After pressurization by pump 536 and/or traversing thermal regulating component 546, printing fluid may enter pen 500 via a first fluid port 502a, similar to as has been discussed above. Printing fluid may flow through filter 532 in order to remove any solids or debris exceeding a desired size, as discussed above. As should be apparent, then, in one case, a filter (e.g., filter 532) may be in fluid communication with a pressure regulator (e.g., regulator 506).

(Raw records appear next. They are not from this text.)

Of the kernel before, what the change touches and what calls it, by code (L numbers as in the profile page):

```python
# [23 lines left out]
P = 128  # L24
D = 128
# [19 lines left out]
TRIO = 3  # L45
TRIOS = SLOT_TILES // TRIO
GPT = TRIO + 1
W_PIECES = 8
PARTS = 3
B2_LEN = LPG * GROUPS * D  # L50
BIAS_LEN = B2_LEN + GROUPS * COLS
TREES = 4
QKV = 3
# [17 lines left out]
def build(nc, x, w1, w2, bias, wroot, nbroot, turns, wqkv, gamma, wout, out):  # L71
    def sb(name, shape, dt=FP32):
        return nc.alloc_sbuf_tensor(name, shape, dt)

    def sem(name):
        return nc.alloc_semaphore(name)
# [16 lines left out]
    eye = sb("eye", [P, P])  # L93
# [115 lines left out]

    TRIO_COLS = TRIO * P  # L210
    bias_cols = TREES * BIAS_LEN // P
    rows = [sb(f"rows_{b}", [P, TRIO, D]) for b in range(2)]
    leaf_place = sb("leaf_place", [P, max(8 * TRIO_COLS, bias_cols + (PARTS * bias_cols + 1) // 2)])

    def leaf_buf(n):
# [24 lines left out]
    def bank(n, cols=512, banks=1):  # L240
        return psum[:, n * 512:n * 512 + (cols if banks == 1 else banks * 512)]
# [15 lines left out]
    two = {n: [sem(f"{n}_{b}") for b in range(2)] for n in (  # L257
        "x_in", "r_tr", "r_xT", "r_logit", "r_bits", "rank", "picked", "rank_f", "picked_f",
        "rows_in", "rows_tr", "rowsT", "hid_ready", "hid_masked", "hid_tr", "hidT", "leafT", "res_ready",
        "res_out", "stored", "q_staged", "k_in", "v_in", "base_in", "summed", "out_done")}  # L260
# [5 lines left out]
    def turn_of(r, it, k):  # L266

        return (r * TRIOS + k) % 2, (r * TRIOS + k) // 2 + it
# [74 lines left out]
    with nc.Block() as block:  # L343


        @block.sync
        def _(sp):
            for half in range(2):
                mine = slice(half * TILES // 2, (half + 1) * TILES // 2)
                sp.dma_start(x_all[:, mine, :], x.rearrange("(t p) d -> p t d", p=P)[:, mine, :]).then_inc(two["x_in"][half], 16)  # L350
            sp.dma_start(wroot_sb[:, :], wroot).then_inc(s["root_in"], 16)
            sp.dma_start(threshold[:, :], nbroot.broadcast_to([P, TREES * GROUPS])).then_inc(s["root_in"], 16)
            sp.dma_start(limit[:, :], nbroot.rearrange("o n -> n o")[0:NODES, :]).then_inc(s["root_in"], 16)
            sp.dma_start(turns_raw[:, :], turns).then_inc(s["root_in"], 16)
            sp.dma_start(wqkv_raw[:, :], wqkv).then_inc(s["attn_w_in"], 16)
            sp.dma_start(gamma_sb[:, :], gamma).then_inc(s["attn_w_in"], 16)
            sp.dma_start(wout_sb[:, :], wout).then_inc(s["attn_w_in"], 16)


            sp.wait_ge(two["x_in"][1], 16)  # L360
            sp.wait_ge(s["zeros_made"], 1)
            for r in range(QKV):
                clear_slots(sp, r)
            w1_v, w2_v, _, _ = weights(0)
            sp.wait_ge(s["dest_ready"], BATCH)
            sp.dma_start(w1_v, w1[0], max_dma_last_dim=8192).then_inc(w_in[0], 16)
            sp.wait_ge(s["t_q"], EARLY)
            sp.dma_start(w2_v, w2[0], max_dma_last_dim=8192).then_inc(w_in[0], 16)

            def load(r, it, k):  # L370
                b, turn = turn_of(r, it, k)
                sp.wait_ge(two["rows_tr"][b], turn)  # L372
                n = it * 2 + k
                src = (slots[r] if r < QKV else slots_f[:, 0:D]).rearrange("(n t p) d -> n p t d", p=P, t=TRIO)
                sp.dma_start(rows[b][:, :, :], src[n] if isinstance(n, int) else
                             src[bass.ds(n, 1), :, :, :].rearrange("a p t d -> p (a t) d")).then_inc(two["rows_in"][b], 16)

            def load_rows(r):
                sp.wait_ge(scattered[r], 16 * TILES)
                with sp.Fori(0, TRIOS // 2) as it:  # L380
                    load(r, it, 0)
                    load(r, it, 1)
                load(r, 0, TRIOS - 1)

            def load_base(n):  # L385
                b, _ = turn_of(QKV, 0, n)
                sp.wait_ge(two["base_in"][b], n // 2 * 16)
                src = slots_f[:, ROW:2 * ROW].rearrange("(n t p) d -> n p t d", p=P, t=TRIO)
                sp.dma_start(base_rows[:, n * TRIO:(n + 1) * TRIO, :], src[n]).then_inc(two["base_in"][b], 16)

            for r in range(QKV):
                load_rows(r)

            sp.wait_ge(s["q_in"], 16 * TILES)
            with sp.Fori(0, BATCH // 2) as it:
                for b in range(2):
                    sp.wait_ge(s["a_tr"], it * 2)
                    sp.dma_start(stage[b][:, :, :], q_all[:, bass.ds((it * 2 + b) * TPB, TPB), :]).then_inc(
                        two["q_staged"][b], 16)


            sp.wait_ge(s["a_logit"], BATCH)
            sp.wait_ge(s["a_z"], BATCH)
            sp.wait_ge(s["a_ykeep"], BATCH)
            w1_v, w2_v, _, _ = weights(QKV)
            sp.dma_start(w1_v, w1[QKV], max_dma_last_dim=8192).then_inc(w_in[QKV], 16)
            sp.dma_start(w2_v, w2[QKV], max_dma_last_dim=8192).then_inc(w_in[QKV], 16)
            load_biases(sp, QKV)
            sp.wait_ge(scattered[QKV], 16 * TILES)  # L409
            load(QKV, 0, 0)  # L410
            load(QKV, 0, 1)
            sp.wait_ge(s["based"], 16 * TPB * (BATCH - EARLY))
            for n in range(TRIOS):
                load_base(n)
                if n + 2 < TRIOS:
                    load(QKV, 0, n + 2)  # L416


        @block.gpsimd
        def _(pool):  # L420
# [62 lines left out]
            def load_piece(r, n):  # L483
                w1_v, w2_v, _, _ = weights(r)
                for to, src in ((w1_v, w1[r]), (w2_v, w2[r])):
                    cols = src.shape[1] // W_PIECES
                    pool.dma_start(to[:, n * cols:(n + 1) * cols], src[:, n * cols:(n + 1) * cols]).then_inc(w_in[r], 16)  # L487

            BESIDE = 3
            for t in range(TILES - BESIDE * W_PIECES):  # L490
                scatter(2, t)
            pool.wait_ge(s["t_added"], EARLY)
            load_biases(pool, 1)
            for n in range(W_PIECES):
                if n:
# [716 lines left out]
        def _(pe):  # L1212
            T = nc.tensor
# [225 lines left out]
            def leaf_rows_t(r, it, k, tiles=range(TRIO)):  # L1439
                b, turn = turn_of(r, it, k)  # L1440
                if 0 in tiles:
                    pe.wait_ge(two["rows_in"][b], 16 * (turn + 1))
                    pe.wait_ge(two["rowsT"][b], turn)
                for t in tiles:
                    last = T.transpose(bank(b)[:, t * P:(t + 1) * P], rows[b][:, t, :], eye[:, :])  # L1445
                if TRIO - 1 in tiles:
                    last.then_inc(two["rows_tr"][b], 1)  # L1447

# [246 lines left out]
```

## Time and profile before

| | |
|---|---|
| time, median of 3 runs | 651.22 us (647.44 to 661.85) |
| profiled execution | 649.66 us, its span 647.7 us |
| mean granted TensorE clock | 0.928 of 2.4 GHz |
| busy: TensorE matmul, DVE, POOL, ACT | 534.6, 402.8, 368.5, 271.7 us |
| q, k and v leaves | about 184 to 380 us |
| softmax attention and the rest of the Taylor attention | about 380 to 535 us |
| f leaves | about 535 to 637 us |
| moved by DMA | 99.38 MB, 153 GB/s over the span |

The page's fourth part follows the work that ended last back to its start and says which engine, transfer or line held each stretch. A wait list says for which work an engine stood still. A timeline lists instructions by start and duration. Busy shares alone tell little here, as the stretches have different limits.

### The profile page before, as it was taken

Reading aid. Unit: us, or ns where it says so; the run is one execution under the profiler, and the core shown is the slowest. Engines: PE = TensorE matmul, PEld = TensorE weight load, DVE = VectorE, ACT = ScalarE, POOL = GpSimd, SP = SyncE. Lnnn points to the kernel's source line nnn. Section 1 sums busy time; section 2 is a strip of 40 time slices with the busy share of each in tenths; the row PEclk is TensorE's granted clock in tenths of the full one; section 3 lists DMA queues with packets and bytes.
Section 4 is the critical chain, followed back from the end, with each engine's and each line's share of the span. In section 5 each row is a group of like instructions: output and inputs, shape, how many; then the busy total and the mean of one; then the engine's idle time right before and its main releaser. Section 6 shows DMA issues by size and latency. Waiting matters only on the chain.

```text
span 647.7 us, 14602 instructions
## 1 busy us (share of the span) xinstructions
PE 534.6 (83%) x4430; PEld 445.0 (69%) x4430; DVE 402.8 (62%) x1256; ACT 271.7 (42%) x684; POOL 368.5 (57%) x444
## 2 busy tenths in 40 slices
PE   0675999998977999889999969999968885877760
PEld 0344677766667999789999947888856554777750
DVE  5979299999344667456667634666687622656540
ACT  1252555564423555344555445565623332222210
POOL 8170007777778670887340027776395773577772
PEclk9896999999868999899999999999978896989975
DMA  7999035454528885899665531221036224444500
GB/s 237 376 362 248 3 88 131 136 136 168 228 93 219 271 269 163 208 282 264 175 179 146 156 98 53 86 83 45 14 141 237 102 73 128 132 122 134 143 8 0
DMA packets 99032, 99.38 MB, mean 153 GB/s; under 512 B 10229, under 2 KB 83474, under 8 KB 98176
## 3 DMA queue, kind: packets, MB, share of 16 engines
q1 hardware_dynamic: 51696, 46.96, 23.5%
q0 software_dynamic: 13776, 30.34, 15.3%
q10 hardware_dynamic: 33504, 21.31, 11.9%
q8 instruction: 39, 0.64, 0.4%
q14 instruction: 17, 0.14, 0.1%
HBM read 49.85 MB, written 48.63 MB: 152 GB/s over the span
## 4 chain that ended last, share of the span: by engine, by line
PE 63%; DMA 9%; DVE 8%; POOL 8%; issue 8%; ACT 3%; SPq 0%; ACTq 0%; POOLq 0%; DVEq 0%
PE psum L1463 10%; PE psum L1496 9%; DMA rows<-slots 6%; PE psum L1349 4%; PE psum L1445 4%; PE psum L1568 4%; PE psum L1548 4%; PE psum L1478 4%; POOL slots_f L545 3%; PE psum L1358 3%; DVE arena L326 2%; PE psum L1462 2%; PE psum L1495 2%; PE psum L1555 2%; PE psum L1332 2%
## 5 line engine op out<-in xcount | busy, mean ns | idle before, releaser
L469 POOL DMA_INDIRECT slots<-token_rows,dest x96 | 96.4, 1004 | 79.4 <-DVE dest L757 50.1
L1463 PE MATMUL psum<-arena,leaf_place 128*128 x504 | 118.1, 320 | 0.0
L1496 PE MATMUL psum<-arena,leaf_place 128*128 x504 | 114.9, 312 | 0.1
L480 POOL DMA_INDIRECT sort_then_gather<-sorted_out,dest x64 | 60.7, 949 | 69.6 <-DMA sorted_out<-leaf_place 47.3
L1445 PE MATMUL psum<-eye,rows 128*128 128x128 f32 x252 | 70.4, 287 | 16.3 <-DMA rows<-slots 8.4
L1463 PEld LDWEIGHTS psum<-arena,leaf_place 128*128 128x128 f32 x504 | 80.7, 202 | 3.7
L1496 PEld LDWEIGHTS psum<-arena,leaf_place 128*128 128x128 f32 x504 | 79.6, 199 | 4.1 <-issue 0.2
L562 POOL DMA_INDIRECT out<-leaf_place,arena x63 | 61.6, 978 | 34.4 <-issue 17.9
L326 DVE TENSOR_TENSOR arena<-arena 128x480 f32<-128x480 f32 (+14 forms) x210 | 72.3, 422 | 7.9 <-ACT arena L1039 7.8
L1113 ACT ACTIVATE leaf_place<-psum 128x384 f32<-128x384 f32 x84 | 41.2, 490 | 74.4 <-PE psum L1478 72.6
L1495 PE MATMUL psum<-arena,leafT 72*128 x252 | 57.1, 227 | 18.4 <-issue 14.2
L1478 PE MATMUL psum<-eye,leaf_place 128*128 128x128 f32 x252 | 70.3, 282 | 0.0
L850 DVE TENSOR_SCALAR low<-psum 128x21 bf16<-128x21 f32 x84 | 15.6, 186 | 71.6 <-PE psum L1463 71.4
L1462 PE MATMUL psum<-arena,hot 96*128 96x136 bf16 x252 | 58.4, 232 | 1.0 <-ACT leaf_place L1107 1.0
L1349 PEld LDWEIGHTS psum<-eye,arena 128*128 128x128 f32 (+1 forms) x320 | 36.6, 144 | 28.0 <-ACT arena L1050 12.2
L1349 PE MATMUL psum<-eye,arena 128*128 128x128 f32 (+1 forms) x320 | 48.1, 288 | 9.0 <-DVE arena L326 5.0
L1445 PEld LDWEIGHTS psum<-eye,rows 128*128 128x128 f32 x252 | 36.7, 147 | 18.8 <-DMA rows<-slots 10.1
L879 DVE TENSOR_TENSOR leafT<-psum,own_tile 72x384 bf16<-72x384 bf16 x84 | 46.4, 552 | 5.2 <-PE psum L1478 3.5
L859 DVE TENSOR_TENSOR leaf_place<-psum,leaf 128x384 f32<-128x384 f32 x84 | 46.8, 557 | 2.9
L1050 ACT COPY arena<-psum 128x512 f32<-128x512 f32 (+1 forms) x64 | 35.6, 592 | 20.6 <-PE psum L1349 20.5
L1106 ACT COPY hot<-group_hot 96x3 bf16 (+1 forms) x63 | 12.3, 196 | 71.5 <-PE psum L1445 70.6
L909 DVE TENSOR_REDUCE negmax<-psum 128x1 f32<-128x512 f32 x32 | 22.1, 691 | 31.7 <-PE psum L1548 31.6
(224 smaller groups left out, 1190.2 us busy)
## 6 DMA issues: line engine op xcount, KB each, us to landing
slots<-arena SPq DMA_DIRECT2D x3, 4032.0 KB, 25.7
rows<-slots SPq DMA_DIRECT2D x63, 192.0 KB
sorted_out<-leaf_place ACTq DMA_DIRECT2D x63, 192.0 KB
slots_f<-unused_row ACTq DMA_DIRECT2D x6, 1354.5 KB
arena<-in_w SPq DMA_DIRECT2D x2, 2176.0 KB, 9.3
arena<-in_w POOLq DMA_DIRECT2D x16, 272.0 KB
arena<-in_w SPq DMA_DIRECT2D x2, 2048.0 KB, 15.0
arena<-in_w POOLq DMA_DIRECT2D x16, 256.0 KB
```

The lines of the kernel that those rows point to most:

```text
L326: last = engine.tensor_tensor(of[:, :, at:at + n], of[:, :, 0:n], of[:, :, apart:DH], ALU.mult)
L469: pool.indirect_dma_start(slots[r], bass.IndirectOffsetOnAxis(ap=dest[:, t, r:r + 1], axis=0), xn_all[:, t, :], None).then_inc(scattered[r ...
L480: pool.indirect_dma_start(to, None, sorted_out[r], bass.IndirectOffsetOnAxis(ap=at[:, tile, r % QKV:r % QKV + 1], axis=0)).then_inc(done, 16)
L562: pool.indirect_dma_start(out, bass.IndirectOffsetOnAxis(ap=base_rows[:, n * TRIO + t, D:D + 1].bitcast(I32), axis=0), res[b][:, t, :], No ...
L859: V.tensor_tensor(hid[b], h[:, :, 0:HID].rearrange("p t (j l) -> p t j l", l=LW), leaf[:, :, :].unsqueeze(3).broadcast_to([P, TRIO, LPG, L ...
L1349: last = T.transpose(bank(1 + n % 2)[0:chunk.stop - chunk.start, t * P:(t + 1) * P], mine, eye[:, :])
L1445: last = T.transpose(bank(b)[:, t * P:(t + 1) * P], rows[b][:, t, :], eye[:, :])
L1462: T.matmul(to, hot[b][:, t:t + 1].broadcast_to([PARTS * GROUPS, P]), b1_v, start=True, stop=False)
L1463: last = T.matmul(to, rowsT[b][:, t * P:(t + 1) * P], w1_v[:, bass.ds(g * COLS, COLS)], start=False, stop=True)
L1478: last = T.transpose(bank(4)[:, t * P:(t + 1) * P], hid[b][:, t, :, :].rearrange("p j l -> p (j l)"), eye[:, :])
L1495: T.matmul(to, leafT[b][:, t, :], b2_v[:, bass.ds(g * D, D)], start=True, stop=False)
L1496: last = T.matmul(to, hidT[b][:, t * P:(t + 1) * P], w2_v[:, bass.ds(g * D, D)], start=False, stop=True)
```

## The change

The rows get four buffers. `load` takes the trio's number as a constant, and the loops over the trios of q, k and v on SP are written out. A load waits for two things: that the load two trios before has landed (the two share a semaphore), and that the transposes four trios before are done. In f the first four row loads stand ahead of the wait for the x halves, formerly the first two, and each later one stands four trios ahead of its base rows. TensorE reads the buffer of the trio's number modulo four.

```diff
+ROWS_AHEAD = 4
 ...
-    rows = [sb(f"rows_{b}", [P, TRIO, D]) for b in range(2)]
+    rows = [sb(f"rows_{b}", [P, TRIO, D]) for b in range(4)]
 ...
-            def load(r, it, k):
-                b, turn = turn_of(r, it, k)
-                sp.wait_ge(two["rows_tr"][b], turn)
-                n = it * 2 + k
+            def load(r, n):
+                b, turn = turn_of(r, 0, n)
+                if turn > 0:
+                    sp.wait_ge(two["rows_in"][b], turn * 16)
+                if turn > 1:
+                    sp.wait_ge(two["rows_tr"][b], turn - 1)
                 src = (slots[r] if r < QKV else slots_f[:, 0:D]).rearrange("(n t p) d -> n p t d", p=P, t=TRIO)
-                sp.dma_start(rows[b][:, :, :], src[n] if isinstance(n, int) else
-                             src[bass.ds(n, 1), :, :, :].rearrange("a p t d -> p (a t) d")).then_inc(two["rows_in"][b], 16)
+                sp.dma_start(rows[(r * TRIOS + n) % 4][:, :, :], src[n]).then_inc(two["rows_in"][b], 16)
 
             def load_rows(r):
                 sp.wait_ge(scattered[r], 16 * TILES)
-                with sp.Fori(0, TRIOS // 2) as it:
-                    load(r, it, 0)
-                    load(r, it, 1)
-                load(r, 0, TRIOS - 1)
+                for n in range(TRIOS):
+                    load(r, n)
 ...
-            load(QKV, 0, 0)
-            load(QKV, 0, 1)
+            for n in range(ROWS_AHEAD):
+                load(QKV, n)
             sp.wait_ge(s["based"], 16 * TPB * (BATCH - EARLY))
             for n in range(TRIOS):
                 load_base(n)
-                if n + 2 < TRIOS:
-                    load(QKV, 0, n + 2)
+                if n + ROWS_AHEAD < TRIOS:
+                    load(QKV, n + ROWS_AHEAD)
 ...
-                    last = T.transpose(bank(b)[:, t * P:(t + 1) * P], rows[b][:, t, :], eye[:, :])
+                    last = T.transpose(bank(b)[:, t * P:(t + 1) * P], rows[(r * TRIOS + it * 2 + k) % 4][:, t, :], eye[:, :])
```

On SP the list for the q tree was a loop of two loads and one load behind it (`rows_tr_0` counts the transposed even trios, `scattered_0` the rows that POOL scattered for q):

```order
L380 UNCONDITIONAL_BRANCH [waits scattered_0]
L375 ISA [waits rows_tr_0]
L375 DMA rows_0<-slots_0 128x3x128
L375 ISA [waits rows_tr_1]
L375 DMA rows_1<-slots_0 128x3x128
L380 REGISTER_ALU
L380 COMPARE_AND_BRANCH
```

A portion of the printing fluid may be ejected via fluid ejection devices 505, as discussed above, and may be allowed to flow out of fluid port 502b as valve 508 is opened, such as in response to application of a negative pressure. In one example, negative pressure may be applied to valve 508 by pump 538. Pump 538 may comprise any suitable form of electromechanical or solid-state component (among other things) capable of applying a negative pressure on fluid port 502b. Flow restrictor 542 and regulator 540 may work in concert to ensure that a vacuum pressure does not exceed an acceptable threshold at port 502b analogously to the operation of regulator 506 and input pressure regulator 544. For example, if excessive pressure were to be applied by pump 538, a flux of printing fluid may exceed a threshold for providing acceptable pressure to fluid ejection devices 505. And flow restrictor 542 and regulator 540 may reduce such an occurrence.


It should be understood that controller 507 may be capable of enabling the operation of components, as discussed above, such as by transmitting signals to a desired component, such as via an electrical contact of a pen. Once received by the pen, the signals may be transmitted to enable operation, such as discussed above (e.g., causing ejection of printing fluid from a fluid ejection device).

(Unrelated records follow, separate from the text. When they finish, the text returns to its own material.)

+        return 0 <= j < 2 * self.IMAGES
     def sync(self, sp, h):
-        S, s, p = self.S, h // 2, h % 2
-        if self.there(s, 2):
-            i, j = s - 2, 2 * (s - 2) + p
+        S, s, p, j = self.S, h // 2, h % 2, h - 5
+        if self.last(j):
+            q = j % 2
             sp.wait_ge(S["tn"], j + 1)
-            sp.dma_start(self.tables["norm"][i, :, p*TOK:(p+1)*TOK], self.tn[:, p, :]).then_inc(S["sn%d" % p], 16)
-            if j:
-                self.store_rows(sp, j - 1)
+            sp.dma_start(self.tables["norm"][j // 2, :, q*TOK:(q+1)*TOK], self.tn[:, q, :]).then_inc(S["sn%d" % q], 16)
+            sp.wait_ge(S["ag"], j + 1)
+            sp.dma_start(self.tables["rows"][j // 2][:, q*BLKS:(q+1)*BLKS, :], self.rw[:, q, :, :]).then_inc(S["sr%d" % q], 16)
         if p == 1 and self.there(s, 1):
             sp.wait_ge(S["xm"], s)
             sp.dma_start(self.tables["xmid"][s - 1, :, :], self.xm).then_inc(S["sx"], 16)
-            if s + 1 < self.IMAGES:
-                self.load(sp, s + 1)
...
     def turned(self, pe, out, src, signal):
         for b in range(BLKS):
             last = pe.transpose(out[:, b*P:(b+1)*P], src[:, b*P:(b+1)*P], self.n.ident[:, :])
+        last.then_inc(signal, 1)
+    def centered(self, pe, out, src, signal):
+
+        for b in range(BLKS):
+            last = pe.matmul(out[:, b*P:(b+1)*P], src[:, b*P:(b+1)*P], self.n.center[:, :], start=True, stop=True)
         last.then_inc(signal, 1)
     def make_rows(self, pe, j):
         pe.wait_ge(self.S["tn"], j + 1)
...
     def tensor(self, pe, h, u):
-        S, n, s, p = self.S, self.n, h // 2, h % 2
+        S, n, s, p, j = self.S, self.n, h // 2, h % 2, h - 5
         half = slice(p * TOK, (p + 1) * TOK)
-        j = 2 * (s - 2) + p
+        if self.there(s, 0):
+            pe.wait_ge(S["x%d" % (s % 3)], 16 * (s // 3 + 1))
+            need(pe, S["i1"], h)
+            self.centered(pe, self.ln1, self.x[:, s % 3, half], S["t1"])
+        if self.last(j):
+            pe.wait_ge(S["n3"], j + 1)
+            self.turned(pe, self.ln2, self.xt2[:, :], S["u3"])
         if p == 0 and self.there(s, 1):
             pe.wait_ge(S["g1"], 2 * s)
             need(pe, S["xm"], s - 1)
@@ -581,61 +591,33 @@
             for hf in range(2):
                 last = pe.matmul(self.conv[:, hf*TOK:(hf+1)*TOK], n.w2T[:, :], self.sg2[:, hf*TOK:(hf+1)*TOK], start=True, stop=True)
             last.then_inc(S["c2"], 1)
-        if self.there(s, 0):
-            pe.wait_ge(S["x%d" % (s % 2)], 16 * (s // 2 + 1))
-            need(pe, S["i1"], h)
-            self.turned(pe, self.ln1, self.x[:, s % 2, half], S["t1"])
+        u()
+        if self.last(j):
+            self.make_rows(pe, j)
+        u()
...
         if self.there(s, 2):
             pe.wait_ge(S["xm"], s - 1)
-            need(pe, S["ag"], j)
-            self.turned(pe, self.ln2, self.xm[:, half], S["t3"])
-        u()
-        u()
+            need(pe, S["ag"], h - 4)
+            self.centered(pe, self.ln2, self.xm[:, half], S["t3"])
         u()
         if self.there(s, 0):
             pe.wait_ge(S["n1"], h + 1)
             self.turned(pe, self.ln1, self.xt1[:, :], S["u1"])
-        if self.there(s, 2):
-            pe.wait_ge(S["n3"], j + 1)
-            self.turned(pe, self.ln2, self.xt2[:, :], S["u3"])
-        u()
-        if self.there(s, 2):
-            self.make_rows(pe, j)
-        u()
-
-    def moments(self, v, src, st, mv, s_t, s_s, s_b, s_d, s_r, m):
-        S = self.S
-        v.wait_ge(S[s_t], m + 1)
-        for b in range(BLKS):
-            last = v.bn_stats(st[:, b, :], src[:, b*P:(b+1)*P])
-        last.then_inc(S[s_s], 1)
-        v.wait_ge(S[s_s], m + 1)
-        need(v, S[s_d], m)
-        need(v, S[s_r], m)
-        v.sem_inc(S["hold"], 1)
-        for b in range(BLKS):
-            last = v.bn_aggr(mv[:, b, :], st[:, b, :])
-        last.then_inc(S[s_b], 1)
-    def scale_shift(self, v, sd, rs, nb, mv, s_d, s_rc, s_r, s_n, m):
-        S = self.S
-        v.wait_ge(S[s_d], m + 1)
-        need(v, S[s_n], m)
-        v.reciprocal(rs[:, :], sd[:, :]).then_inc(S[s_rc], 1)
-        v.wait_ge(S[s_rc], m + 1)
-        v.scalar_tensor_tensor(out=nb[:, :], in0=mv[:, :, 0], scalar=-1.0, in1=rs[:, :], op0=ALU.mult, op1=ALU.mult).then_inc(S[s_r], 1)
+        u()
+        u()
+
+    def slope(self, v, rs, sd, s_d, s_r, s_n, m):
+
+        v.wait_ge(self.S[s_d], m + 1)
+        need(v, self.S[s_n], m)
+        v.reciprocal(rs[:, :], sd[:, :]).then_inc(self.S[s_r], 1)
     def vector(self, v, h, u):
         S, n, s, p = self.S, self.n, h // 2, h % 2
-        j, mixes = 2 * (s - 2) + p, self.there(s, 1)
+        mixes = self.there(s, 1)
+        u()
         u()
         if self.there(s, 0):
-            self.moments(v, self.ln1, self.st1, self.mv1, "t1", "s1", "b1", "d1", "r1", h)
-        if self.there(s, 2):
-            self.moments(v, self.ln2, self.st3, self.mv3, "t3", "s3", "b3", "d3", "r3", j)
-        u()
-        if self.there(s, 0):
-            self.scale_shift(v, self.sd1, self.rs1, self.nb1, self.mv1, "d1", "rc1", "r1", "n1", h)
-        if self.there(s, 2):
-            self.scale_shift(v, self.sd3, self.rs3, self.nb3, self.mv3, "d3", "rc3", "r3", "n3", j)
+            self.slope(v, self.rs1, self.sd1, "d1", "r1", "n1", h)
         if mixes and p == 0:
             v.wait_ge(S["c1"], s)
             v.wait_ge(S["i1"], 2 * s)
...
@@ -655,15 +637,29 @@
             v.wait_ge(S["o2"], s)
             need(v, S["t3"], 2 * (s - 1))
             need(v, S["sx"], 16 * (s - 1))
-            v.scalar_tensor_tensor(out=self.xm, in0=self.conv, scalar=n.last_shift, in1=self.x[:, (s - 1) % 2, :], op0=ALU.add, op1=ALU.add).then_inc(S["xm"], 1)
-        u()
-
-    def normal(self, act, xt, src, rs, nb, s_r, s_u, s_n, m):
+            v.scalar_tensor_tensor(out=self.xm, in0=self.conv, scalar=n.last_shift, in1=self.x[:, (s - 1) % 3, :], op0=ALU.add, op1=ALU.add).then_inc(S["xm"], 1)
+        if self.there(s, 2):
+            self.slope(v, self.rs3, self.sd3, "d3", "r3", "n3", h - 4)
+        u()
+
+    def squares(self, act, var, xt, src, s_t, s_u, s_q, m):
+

FIG. 5B includes components similar in structure and/or operation to those discussed in FIG. 5A. For instance, FIG. 5B illustrates an inkjet pen 500, in fluid communication with a printing fluid supply 534, a pump 536, a thermal regulating component 546, a pressure regulator 544, a vacuum regulator 540, and a vacuum pump 538. FIG. 5B also illustrates a degas component 548, capable of removing gasses from printing fluid, such as by allowing air bubbles to separate from the fluid and be vented elsewhere. FIG. 5B also shows an inlet trunk line 503a through which printing fluid flows, after being pumped from pump 536. Printing fluid enters a number of fluid ejection devices 505 for ejection via fluidic lines and a first fluid port 502a. Printing fluid that is not ejected by fluid ejection devices 505 may be recirculated back towards printing fluid supply 534 via second fluid port 502b, may traverse a flow restrictor 542, and be directed to another fluid trunk line, this time an outlet trunk line 503b. As described, above, a valve in fluid ejection devices 505 may enable flow of printing fluid out of second fluid port 502, even while printing, without a reduction in flux.



FIG. 6 illustrates a method 600 including blocks 605, 610, and 615. At block 605, a printing fluid is caused to enter a pen (e.g., pen 500 of FIG. 5A) via a first port (e.g., fluid port 502a of FIG. 5A). As noted above, fluid flow may be engendered responsive to operation of a pump, activation of ejection components, and activation of circulation components, by way of non-limiting example. Returning to example method 600, the printing fluid is to traverse a pressure regulator (e.g., regulator 506 of FIG. 5A) and enter a fluid ejection device (e.g., fluid ejection device 505).


At block 610, a plurality of ejection elements are activated in the fluid ejection device to cause a first portion of the printing fluid to exit the fluid ejection device (see, e.g., arrow C in FIG. 2B).


At block 615, a negative pressure is applied to a valve (e.g., valve 508 in FIG. 5A) in fluid communication with a second port (e.g., second fluid port 502b in FIG. 5A) of the pen to cause a second portion of the printing fluid to circulate across the back surface of the fluid ejection device (see, e.g., a second portion of arrow A in FIG. 28) and to exit the pen while the plurality of ejection elements are being activated.


As should be apparent from the foregoing, the present disclosure proposes an approach for circulating fluid (e.g., behind a fluidic die) within a printing fluid ejection pen, while the pen is active (e.g., ejecting fluid) without drops in printing fluid flux.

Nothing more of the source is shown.